Update August 2015: ESXi 6.0 still spams the logs, no change over ESXi 5.5.
Hi,
I’ve got Jetway NF9E with ATM, using it on daily basis with no issues…ESXi 5.5 installed from scratch If you need any extra info, I’m happy to share.
Cheers,
I should add that my board is from the Sandy Bridge generation (C206 chipset, similar to the Q67), while yours is an Ivy Bridge Q77.
I’d appreciate if anyone with an older chipset could report whether it’s working for them. I’ll see if I can find out my Management Engine firmware version, perhaps this issue is even firmware specific. Or it might be due to customizations by the board vendor etc.
Same issue on Gigabyte Q67M-D2H-B3…
I found some more reports of this issue on VMWare’s forums. There, it has been reported on Intel Q67 (Cougar Point / Sandy Bridge / AMT 7.0), Q77 and C216 (Panther Point / Ivy Bridge / AMT 8.0).
https://communities.vmware.com/thread/464920
Glad I found your blog! I can confirm this issue also occurs on the Intel DQ67SW motherboard (latest BIOS version SWQ6710H.86A. 0066.2012.1105.1504) with Intel ME 7.1.52.1176. After hooking up a physical monitor and keyboard I was finally able to upgrade my machine from ESXi 5.1 to 5.5. Thanks!

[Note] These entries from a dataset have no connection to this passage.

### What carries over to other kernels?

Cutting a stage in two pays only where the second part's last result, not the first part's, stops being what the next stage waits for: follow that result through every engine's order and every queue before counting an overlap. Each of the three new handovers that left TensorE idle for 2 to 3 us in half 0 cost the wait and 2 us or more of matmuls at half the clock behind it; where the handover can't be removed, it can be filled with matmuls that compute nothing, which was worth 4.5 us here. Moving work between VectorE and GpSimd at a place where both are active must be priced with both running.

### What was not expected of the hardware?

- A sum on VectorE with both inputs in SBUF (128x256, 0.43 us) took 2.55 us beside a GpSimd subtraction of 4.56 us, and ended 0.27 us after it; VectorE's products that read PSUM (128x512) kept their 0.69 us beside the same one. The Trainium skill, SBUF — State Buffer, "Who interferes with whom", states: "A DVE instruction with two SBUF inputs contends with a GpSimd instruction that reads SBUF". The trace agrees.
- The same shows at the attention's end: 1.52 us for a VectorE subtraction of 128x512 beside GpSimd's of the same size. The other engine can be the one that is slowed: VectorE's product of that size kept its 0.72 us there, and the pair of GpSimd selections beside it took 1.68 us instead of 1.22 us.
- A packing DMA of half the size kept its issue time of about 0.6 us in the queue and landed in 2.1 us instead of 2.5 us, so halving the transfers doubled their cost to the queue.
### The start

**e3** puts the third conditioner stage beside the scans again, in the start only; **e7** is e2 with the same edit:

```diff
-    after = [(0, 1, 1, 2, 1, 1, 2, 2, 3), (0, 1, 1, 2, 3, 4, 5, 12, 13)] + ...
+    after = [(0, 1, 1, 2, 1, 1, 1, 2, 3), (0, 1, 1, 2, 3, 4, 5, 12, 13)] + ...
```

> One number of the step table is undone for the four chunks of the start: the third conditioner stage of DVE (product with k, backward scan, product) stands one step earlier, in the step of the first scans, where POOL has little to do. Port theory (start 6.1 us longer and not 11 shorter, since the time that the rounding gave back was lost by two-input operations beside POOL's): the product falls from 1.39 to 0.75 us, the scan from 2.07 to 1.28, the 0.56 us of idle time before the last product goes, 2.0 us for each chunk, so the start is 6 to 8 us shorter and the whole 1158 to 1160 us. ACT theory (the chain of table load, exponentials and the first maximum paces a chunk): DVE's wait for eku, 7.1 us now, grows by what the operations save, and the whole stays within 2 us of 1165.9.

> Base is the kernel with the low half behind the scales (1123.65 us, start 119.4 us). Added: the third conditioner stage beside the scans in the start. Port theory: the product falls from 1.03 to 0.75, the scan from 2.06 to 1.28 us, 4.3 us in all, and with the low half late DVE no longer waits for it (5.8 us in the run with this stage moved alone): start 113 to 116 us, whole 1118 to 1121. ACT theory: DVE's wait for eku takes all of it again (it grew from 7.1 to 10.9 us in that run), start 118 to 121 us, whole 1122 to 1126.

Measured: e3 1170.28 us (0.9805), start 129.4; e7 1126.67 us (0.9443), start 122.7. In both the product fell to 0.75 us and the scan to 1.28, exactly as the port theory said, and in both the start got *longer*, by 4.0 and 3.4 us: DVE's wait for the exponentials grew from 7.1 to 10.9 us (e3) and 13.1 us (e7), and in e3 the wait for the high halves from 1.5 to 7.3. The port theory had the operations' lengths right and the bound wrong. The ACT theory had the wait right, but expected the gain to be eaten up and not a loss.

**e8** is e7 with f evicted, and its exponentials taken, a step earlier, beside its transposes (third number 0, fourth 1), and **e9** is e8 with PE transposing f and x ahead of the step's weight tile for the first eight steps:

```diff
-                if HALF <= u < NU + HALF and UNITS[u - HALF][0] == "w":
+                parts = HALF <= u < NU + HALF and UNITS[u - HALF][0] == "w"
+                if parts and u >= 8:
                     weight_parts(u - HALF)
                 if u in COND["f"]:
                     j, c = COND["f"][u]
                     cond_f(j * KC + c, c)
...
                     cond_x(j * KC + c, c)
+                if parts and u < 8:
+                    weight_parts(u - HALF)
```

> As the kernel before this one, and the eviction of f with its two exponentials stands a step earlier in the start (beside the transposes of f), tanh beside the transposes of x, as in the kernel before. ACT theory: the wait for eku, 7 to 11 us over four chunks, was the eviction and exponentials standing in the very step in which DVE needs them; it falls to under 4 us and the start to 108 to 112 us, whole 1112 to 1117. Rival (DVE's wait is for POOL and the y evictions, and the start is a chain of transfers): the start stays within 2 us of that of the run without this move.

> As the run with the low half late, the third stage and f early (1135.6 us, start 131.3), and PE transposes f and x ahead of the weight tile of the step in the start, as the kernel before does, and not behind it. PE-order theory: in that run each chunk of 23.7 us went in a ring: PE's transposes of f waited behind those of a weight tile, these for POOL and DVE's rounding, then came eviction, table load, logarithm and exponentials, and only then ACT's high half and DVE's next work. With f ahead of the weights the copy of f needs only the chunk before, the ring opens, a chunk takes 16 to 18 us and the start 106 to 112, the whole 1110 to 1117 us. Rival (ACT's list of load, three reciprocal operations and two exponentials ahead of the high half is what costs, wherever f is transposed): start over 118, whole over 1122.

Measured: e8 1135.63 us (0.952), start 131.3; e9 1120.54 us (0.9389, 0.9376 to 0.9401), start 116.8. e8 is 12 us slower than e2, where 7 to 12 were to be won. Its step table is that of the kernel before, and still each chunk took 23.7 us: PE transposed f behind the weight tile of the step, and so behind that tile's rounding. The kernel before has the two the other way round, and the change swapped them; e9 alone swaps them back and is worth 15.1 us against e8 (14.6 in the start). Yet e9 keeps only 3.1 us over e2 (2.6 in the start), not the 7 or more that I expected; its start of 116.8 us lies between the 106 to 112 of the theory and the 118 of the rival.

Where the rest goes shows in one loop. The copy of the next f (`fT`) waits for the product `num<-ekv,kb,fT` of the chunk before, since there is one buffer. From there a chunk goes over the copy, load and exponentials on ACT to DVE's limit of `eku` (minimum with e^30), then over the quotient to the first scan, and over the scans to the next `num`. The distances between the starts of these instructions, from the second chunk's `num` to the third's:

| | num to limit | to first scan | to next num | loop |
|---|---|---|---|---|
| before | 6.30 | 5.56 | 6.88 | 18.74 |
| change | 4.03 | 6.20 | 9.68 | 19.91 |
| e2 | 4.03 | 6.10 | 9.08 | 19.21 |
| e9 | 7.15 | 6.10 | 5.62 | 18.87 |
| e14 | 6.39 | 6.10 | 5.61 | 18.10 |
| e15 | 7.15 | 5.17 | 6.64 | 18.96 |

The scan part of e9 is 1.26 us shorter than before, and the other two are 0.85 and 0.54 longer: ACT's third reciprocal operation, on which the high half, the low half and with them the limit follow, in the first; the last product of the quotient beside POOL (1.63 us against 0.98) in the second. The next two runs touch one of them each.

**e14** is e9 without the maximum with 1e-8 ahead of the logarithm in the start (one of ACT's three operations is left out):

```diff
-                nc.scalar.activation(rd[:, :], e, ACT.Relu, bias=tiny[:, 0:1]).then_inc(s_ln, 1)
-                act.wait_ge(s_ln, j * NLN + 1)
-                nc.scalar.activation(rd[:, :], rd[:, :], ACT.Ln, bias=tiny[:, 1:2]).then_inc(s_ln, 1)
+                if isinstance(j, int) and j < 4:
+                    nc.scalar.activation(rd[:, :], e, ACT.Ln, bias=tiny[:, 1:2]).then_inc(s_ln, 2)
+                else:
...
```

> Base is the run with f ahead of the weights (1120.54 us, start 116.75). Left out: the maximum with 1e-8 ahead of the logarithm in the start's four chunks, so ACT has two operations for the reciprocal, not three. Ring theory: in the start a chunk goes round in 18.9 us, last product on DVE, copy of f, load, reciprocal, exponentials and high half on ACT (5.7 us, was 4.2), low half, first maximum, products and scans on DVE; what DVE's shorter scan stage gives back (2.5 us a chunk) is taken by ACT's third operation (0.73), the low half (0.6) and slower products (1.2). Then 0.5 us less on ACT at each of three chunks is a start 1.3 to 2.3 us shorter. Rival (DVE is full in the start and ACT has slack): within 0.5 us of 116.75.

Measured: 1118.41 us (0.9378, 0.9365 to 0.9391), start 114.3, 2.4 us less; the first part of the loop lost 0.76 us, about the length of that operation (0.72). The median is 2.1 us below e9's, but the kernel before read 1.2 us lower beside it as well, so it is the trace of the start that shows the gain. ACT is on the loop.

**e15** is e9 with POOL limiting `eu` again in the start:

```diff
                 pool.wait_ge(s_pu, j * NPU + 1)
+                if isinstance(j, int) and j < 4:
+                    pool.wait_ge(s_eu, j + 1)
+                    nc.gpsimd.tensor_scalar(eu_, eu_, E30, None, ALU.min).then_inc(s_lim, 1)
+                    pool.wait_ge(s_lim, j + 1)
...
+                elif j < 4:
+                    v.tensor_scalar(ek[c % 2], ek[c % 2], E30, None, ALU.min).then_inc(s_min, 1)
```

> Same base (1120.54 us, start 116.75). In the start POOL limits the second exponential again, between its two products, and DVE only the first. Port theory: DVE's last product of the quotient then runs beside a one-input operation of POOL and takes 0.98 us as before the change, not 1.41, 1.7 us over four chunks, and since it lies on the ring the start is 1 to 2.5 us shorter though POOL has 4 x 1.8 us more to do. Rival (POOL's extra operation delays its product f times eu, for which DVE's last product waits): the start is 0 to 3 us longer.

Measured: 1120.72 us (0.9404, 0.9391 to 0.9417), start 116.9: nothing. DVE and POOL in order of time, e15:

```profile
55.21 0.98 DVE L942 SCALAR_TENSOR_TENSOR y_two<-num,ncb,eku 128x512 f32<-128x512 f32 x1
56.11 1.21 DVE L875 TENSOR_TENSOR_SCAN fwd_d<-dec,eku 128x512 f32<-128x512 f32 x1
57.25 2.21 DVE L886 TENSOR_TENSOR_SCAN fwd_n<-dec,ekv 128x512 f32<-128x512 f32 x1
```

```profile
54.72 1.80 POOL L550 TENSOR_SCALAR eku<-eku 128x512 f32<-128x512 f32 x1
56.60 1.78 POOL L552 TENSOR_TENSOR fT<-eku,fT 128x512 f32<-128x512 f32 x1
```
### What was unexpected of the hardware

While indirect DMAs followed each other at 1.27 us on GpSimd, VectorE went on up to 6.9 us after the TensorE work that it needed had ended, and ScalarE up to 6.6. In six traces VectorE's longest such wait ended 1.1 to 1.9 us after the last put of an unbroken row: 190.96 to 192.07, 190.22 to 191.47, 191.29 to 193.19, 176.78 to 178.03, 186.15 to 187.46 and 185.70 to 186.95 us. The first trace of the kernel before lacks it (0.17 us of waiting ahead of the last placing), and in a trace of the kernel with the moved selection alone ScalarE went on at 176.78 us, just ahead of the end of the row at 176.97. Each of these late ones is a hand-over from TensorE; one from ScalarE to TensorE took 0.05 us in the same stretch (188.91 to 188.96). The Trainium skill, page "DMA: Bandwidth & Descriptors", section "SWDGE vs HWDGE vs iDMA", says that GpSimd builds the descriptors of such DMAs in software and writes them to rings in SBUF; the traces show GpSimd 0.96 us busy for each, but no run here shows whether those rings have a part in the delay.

my small experience – I’m using Jetway NF9E and played a bit with NICs (82579lm and 82574L).
with ESXi’s default install, 82579lm is not seen, therefore ESXi uses 82574L for management network.
As a result further installation of 82579lm driver into ESXi provides for 2nd NIC and there is no conflict between AMT and ESXi management.
Though if to reconfigure ESXi to use 82579lm for management (double check MAC in use), either AMT does not work (if started after ESXi boot) or ESXi crashes a few seconds after boot (if VLC is active).
BR
Same issue on Asus P8Q77-M
I have the same problem with my Intel DQ67OW. I also tried to install it via VNC and it crashed. I will try the installation with a real monitor and keyboard.
I have BIOS version (SWQ6710H.86A.0067.2014.0313.1347)
Some recent VMware KB entries suggest that the issue was either resolved in ESXi 5.5 Update 2 or introduced in ESXi 5.5 Update 2 and currently unresolved. The latter KB entry suggests disabling VT-d in the BIOS. Has anyone tried that? I use PCI passthrough and cannot disable VT-d.